Abnormalities Of The Face And Neck

Dysmorphology, or the study of human congenital malformations and syndromes, divides congenital anomalies into three classifications of alterations that occur to typical morphology. A malformation sequence , or the process of poor formation of tissue, allows for a chain reaction of defects to occur as normal tissue is not a foundation. A deformation sequence gives way to normal tissue development; however, external factors contribute to secondary distortion or deformation. These may occur in a variety of ways, and their scope of effect may be slight to profound, affecting normal tissue growth with exacerbated anatomical variations. Finally, a disruption sequence occurs when embryogenesis is disrupted by tissue breakdown or injury from a possible broad spectrum of opportunities, including infectious, mechanical, vascular, or metabolic origin. To complicate the comprehension of congenital anomalies, a fetal anomaly can often only be explained by the combination of sequential defects happening in utero.

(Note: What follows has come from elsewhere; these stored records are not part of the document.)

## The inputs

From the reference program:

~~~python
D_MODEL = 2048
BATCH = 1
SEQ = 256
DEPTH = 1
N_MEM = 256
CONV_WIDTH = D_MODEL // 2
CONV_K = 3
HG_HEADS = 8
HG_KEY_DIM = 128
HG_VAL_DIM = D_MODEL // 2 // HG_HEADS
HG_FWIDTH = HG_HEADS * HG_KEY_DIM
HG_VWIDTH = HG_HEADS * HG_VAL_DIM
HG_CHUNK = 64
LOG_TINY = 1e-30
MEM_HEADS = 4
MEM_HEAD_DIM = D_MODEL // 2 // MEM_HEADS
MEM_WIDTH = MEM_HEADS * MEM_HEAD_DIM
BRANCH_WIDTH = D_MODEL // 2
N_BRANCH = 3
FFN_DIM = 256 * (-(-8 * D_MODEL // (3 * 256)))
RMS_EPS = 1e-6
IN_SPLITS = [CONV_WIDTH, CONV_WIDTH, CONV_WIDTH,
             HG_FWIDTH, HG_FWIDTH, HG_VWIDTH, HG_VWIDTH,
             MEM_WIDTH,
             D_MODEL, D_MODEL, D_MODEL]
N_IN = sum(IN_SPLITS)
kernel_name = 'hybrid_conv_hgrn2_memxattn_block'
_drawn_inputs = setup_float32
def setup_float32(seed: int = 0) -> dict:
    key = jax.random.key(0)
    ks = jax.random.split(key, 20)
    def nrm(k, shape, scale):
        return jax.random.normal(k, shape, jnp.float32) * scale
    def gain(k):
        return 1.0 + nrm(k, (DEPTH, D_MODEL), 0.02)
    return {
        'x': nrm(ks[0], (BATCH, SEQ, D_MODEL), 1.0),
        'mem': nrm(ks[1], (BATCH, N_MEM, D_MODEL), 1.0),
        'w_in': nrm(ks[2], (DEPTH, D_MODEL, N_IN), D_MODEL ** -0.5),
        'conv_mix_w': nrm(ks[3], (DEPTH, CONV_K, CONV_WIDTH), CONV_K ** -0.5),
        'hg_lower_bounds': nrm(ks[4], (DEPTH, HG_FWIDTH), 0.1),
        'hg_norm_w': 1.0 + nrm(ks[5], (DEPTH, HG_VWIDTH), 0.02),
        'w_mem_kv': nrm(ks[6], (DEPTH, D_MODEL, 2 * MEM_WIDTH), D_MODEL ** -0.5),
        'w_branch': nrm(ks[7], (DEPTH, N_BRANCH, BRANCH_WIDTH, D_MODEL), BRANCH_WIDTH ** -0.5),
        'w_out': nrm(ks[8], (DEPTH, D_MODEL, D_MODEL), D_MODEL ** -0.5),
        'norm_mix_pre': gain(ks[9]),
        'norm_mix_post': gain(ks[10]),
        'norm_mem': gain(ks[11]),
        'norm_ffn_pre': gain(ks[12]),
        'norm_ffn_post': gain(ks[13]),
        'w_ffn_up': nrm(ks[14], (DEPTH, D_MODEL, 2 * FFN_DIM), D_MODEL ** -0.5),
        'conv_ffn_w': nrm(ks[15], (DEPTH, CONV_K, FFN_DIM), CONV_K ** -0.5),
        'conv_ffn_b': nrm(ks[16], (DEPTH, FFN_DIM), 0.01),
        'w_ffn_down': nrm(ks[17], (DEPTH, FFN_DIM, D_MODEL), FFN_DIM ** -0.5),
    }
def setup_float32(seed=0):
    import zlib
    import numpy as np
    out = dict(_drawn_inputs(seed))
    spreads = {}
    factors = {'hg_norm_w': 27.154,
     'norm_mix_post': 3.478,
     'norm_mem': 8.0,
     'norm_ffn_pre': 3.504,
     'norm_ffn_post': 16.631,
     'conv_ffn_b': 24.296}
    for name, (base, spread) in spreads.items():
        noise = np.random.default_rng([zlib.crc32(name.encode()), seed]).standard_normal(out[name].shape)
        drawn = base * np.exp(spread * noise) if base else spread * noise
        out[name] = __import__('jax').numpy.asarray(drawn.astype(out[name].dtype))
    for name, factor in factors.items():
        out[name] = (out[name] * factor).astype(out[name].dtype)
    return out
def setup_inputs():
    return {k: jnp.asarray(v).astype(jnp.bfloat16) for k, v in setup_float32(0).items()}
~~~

Craniofacial malformations constitute a spectrum of anomalies, including clefting of the face, lip, and palates; craniosynostosis ; nasal deviations; tongue sizes and masses; mandibular variations that affect the chin; microtia or ear irregularities; orbital architecture disparities; and many other well-described craniofacial pathologies. Because orofacial anomalies can be isolated events or inclusive of a larger setting of a more severe syndrome, recurrence rates vary. Knowing as much information as possible will better allow the family to understand how future pregnancies may be affected and allow for the current pregnancy to be accurately monitored for possible progression of anomalies and their effects ( Boxes 59.2 and 59.3 ).